一开始有点奇怪,即使哈利非常喜欢这一切——但感觉有点不协调,试图重新学习他们过去的相处方式,只是现在它上面有另一层,允许他们在雕像后面和壁龛裏亲吻,在塔楼角落的隐形斗篷下近距离地、温暖地入睡,在一些特别勇敢的夜晚,偷偷地在彼此的床上进进出出,并在湖边借着身体的遮挡偷偷牵手。
但后来,一点一点地,违和感开始渐渐消失,和德拉科在一起变得很容易,哈利不再因为紧张而在牵手的时候疯狂出汗。他不再时刻怀疑自己,不过哈利不知道德拉科是否喜欢自己所做的事情,尽管德拉科看起来相当接受良好,反应温和——他是否喜欢哈利在他们独处时亲吻他的脸颊?当哈利与他在一起,特别兴奋的时候,他是不是会介意自己在他下巴和脖子上留下两个吻?他喜欢哈利抓住他的腰亲吻他吗?就像哈利经常在课堂上做的白日梦一样?他是否介意哈利握着他的手时,哈利的手又出汗又热?他是不是笑得太多,笑点太低了?因为德拉科让他从胸部到脸部都感到紧张和温暖。

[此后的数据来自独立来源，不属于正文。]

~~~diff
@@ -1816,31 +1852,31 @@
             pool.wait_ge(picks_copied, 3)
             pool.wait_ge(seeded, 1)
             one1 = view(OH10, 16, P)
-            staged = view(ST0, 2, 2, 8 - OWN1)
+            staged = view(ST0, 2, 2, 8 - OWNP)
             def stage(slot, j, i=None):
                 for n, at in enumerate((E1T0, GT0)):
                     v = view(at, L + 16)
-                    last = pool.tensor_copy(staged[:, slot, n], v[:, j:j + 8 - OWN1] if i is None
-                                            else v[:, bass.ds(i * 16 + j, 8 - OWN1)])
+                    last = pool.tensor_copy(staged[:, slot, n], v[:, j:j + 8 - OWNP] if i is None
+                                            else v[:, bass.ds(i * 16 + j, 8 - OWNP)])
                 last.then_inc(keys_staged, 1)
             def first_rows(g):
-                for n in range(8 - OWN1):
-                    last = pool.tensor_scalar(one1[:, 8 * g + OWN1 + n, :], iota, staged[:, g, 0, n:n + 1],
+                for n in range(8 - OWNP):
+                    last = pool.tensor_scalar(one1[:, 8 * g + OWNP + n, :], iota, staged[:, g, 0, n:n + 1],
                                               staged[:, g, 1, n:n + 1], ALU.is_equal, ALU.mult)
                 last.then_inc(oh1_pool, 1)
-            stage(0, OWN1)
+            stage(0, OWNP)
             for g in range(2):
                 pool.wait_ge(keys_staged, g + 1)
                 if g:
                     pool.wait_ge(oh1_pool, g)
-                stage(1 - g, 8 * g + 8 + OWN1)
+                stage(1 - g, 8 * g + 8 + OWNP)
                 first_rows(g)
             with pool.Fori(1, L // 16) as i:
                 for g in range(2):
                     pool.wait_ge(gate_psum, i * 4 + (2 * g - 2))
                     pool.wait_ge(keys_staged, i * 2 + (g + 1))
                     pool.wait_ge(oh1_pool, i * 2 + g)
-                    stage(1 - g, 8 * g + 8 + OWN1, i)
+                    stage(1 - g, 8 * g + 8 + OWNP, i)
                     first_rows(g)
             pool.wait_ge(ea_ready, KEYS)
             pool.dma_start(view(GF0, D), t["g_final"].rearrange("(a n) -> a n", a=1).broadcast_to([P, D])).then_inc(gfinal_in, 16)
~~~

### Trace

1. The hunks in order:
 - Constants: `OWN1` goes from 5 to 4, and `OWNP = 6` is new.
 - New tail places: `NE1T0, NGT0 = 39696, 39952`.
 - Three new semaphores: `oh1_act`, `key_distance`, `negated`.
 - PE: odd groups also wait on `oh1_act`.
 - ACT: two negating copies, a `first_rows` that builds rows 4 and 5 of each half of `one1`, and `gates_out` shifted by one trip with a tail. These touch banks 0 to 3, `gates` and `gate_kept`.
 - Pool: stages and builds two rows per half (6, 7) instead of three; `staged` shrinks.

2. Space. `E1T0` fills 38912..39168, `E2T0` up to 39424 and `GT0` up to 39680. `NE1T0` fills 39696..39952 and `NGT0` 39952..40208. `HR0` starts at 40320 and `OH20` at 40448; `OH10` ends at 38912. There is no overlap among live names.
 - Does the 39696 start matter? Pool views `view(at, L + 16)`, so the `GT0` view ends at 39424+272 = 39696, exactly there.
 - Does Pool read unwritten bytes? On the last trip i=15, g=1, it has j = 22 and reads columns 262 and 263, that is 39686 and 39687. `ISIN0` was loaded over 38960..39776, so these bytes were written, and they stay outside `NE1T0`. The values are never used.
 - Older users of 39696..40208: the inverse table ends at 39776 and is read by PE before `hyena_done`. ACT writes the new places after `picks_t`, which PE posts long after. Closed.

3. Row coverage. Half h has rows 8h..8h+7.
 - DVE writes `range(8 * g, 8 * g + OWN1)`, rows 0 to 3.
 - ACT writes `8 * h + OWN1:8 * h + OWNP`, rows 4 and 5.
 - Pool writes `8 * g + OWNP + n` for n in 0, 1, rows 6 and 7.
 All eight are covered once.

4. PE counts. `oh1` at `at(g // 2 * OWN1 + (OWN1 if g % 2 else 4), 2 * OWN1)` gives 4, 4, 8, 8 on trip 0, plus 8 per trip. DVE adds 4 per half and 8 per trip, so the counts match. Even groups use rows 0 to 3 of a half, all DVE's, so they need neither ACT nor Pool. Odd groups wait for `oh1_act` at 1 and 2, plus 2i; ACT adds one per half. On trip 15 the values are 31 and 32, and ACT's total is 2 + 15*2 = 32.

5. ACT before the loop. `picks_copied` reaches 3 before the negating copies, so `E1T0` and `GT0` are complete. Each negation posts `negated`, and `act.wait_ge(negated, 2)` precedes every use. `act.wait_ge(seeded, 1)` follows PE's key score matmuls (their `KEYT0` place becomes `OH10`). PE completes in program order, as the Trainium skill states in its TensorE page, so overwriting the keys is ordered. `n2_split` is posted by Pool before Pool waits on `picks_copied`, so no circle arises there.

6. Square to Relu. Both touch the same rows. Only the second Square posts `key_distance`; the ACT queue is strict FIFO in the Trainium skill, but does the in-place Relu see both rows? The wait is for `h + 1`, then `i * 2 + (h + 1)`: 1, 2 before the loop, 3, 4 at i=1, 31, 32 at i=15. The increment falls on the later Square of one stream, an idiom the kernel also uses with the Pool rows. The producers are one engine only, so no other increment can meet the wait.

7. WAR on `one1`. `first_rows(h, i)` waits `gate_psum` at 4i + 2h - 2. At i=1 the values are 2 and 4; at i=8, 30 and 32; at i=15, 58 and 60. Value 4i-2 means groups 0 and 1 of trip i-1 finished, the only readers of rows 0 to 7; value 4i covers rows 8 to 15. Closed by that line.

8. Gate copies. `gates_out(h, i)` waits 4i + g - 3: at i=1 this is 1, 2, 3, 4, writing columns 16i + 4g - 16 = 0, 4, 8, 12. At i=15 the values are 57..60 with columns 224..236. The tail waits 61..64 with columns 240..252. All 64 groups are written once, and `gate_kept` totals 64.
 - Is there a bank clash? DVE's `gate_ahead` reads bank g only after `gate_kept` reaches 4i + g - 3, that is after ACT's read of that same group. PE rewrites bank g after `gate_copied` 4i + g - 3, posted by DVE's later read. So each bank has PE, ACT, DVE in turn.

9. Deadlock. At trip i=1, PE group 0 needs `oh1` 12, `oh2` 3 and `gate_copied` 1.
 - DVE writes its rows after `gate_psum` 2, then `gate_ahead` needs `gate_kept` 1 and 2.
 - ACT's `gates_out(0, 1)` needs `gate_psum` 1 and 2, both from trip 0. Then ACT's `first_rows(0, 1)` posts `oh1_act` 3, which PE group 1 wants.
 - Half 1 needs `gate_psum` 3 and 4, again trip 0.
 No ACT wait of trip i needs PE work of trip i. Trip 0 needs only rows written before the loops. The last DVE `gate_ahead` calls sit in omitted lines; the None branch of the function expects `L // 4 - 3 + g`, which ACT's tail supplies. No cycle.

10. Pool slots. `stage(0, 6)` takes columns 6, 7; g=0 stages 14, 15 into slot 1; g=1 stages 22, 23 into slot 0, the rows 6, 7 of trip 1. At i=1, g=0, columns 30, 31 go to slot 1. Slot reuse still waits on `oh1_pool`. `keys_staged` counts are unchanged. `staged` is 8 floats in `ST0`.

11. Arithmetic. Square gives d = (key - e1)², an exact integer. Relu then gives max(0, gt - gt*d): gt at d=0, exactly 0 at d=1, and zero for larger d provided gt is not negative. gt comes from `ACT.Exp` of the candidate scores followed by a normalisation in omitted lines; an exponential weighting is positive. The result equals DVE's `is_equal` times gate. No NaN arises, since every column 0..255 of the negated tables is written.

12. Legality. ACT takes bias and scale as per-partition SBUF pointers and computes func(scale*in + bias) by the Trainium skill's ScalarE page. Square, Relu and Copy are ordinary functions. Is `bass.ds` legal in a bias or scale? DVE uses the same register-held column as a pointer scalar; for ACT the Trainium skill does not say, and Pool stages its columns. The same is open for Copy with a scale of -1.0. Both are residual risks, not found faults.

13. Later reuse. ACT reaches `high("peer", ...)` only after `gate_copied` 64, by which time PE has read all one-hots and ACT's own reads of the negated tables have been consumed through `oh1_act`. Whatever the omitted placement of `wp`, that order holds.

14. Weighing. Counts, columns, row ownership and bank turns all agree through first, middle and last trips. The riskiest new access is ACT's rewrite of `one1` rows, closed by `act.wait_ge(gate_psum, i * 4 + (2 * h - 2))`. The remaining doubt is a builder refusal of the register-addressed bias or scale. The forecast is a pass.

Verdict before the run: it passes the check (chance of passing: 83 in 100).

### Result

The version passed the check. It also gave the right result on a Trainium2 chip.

他认为德拉科不介意这些。即使当德拉科对自己慌乱的举止发笑时,也总有一点温和的暗示。即使当他对哈利所做的事情、对他不停触摸他的方式的反应有所控制,哈利现在也能明白德拉科喜欢这些。因为每次哈利热情的问候吻过后,德拉科都会用手指抚摸自己的头发,假装要整理他凌乱的头发;当哈利握住他的手时,德拉科从来不是第一个放手的人。哈利没有想到德拉科是那种喜欢这些事情的人,更没想到他是那种能忍受伴侣手上冒汗的人,但显然他是。
有几天,几周,德拉科会表现得很防备,情绪低落。这可能与他在战争中的经历有关。有时,他会问,这是真的吗?哈利告诉他这是真的,但哈利不知道这能不能安慰到他,毕竟德拉科的梦比现实本身更真实。
就在这样的一天,他把德拉科带到一个废弃的壁龛,揽住他让他靠在自己肩膀上休息。德拉科表现得安静而疲惫,他们的背靠在砖墻上,荧光闪烁的微弱光芒笼罩着他们。他们抱在一起,哈利一直和他说话,嘴巴正对着德拉科的发际线。因为哈利总是认为也许这样德拉科会感到些许的安慰,就像哈利曾经坐在他床边说话直到声音嘶哑一样。只是现在,意义完全不同了。
是吗?你能听到你周围的人说话?
不是所有人。
也许这只是有人在那裏的感觉。也许是他说话的内容吸引了德拉科的註意力。
也许是他的声音,就像哈利在德拉科的不眠之夜发现自己声音能安慰他一样。也许是哈利。只有哈利。不知怎的,这种想法让他心痛。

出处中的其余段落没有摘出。